The lift in Woodside Petroleum Ltd’s share price by $1.20 to $36.40 on April 12 confirmed to many in the market that the decision to cancel its participation in the onshore liquefied natural gas project at James Price Point in Western Australia will herald a share buy-back of as much as $1 billion.
In a Q&A on the ASX’s web site, Woodside chief executive Peter Coleman seemed to confirm a buyback. “Our base business is generating significant cash, which provides options. If our growth opportunities are slower to come to fruition… we will consider additional measures to accelerate the return of capital to investors.”
Citigroup reckons the buyback will be off market and release $10.18 a share of franking credits.
But while Woodside’s interest in James Price Point will probably end, the interest from energy hungry Asia’s is just getting bigger.
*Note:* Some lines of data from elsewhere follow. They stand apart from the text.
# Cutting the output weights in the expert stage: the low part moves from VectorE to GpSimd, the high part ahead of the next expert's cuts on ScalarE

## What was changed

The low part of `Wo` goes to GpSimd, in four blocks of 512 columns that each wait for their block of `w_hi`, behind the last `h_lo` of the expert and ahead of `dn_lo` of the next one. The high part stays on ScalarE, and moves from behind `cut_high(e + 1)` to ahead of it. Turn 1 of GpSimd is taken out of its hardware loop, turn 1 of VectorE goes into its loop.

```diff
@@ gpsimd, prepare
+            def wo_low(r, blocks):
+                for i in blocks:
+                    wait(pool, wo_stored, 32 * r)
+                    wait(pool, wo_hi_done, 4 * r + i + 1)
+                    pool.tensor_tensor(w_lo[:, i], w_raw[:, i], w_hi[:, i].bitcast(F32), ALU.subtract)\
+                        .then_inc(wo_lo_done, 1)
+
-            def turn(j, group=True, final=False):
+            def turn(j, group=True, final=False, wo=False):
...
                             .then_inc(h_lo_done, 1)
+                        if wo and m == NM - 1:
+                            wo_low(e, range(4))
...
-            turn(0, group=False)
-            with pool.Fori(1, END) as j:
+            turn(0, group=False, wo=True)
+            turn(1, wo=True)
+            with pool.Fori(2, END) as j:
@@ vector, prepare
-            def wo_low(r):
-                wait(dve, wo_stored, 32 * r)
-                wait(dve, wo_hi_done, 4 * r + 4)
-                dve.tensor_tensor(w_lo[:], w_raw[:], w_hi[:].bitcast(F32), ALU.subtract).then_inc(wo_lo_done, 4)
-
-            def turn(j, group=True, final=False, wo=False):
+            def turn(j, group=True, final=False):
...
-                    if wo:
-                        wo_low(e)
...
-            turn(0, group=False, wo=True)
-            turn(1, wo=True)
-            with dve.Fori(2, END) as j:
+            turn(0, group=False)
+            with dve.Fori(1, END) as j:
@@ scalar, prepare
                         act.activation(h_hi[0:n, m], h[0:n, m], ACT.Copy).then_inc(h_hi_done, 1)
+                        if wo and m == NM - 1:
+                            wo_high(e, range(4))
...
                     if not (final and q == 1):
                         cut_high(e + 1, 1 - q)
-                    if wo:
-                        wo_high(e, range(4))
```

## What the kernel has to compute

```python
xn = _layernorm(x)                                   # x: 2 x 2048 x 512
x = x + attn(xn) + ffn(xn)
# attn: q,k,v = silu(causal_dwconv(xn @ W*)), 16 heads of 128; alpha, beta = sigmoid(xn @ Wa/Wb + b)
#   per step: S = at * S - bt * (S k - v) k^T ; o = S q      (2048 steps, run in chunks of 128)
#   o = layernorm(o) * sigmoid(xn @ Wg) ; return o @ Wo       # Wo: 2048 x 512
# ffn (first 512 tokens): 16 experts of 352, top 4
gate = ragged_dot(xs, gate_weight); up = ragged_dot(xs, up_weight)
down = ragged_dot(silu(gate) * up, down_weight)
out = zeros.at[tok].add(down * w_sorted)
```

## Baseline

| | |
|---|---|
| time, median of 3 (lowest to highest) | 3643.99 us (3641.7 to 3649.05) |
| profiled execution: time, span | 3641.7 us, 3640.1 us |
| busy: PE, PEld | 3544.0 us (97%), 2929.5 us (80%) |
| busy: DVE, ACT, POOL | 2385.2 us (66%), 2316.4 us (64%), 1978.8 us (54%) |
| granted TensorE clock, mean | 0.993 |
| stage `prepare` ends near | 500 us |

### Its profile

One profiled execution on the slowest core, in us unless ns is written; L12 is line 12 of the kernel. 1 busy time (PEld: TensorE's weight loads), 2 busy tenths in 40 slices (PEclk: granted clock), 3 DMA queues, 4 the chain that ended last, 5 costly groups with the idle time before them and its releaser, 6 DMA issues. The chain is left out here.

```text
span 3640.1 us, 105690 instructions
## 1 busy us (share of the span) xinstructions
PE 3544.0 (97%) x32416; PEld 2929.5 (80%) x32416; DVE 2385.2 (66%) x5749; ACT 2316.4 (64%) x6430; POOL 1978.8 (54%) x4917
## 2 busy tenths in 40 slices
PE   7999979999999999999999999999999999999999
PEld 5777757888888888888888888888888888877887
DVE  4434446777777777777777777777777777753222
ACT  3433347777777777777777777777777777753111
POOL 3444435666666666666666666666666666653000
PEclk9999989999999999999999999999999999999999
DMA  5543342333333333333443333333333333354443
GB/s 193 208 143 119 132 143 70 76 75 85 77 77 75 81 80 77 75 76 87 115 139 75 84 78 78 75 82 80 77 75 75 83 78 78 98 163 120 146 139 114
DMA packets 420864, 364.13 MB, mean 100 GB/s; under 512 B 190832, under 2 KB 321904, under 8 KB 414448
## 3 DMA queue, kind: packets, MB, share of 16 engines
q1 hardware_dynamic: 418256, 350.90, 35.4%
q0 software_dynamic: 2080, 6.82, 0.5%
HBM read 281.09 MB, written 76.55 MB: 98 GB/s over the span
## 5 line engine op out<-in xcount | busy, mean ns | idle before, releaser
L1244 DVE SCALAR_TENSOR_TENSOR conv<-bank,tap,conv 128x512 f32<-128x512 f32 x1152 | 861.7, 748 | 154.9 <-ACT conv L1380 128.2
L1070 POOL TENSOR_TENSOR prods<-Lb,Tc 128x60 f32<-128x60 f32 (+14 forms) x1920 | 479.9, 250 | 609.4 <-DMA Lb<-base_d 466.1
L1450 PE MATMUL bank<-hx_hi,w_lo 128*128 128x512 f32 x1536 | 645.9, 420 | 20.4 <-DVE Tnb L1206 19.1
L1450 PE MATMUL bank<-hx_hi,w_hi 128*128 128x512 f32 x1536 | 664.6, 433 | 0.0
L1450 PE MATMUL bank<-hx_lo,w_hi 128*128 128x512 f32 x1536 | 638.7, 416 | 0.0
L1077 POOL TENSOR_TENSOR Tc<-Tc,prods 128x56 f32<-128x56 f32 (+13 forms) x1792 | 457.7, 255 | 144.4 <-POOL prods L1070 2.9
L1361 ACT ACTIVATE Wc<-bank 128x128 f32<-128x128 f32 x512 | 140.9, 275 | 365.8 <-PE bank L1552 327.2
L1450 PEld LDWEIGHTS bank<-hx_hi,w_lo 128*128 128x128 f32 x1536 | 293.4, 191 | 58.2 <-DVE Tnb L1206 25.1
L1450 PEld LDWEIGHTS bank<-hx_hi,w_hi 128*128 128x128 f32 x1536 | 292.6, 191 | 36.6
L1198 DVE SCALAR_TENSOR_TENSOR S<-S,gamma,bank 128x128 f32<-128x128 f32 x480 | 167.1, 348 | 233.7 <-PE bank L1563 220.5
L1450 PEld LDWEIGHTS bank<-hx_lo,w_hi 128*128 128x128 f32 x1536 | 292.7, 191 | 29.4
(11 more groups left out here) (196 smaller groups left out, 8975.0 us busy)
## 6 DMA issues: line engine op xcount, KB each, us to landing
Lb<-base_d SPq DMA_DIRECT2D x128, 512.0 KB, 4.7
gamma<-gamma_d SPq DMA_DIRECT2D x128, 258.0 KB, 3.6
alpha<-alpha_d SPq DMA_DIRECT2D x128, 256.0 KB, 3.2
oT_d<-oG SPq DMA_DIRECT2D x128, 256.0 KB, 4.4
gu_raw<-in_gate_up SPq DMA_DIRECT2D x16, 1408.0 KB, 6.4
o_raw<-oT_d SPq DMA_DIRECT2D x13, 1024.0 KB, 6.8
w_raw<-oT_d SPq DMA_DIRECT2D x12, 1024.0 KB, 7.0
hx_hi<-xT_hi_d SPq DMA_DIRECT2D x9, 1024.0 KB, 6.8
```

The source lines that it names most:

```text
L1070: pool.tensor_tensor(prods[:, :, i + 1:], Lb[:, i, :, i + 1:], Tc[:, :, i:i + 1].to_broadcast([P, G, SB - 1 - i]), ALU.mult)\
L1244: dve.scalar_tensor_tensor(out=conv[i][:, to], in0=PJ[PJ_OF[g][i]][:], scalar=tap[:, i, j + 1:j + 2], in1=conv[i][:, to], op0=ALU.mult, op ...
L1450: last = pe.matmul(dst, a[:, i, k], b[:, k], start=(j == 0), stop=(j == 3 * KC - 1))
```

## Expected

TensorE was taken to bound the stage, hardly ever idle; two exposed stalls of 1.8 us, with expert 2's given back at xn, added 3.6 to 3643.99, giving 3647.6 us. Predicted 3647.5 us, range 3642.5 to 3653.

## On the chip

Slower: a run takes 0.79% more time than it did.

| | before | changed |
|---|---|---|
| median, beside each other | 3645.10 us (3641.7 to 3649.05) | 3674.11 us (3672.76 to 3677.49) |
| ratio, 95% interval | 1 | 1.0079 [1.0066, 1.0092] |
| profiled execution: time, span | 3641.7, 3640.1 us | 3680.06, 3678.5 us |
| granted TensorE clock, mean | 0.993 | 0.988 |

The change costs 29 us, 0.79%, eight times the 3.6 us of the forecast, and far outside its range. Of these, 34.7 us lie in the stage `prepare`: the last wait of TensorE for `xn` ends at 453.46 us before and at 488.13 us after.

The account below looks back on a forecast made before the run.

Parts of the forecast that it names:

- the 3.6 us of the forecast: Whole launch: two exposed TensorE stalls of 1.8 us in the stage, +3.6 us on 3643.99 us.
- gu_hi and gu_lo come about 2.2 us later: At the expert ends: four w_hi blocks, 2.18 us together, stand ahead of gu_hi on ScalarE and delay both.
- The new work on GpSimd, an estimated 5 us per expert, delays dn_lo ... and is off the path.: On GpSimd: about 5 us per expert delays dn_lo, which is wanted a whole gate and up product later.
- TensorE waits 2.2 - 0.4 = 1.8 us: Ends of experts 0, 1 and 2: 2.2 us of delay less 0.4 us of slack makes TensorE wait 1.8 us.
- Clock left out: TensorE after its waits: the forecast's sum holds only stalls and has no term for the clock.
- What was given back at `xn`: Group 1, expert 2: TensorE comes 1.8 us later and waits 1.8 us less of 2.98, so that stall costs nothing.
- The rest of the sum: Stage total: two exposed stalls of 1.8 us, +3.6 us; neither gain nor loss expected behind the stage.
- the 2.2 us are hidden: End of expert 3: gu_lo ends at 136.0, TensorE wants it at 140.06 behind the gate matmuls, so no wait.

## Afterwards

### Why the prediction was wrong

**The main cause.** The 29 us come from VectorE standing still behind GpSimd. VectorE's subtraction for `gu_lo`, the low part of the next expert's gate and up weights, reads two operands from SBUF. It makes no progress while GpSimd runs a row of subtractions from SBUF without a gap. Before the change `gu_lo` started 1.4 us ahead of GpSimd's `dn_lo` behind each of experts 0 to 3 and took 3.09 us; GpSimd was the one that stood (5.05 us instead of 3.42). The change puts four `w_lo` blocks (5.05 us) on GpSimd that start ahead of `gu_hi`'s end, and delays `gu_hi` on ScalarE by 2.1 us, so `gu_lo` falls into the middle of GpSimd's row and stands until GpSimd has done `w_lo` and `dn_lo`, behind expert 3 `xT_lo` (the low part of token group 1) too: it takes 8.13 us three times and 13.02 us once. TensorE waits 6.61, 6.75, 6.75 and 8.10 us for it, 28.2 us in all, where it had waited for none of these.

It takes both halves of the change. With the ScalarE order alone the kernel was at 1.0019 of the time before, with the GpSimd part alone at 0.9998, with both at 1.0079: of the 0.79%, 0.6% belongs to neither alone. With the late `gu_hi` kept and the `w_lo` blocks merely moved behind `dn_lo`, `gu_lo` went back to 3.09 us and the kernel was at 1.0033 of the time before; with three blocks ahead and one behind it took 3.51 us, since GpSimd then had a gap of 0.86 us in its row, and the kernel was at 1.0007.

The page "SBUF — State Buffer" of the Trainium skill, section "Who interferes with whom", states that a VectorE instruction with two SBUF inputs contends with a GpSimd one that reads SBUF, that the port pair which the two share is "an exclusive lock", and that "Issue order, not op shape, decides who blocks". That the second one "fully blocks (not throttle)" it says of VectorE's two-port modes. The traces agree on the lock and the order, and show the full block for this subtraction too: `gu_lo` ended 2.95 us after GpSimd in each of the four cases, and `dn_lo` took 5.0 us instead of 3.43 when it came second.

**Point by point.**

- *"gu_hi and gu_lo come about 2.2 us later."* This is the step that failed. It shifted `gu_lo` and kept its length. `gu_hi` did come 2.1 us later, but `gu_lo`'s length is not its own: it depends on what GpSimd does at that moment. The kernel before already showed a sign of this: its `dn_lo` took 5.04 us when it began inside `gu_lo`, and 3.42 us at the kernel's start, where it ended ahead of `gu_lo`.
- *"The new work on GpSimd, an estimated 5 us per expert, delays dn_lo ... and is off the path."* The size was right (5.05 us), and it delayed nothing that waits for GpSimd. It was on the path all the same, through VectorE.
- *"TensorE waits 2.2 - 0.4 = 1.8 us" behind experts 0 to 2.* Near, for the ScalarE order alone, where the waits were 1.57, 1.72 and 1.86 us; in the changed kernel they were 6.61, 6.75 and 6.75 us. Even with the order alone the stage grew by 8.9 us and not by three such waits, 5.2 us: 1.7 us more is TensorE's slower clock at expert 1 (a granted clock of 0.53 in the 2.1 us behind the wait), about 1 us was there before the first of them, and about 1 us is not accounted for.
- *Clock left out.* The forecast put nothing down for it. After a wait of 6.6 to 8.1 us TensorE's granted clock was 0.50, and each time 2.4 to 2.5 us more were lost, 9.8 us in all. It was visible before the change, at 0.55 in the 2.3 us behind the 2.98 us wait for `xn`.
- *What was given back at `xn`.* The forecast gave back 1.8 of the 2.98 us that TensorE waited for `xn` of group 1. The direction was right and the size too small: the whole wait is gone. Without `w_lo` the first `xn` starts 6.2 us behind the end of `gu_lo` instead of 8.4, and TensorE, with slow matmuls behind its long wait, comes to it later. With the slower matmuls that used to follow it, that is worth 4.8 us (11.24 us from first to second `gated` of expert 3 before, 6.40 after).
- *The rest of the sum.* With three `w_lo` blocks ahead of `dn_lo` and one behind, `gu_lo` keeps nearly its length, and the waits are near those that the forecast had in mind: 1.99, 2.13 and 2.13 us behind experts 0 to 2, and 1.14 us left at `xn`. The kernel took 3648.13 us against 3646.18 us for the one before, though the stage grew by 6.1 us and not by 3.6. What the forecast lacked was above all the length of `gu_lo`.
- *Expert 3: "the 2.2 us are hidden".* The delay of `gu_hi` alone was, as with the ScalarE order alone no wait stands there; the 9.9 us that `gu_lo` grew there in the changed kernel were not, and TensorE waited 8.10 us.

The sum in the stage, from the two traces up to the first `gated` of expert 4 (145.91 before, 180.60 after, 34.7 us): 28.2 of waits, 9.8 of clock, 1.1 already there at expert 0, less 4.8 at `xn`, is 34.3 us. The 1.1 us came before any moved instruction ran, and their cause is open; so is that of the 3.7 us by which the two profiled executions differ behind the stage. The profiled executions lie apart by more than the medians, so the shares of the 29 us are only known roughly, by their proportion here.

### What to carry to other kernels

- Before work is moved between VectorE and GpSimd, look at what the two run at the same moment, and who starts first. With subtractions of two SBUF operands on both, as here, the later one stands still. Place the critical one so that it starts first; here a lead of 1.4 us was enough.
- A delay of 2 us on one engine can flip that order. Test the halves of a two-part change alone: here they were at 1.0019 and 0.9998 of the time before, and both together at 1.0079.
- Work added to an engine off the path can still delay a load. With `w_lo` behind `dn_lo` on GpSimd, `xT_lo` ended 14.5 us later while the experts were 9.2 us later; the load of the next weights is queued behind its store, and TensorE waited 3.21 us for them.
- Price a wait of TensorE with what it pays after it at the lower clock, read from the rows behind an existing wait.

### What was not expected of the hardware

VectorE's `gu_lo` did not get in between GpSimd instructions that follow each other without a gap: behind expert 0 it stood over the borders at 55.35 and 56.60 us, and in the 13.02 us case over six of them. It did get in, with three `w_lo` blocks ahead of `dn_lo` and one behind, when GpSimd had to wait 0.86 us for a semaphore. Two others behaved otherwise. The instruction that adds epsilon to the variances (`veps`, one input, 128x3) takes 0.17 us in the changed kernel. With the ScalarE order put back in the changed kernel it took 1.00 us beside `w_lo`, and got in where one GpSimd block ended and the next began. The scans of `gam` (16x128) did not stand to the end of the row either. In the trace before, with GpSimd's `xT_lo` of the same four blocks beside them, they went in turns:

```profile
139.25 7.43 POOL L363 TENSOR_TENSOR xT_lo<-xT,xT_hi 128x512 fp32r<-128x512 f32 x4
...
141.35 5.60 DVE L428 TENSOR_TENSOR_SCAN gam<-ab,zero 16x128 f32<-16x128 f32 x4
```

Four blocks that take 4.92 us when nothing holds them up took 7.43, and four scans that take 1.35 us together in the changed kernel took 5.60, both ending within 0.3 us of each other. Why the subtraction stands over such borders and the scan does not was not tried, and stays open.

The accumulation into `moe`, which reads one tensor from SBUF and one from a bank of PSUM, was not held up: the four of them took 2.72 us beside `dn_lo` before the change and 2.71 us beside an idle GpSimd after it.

Last September Woodside sold a 14.7 per cent stake at James Price Point to Japan’s Mitsui & Co and Mitsubishi Corporation who have formed Mimi Browse Ltd for $2 billion. PetroChina paid $1.63 billion to BHP Billiton Ltd last year for the big Australian’s stake.
Woodside still has a 31.3 per cent stake in the project. Estimates of what that stake is worth in the 15.5 trillion cubic feet of gas and 417 million-barrel light crude oil resource may be difficult to accurately ascertain after Woodside on Friday deemed the exploitation of the gas and oil as “not commercial.” But the two energy guzzling Asian economic giants, China and Japan, may try to muscle each other aside by paying top dollar for Woodside’s stake. This may further buoy Woodside’s stock. PetroChina last year said it wanted to invest US$60 billion this decade on global oil and natural gas assets. Woodside may well have plenty of cash to return to shareholders.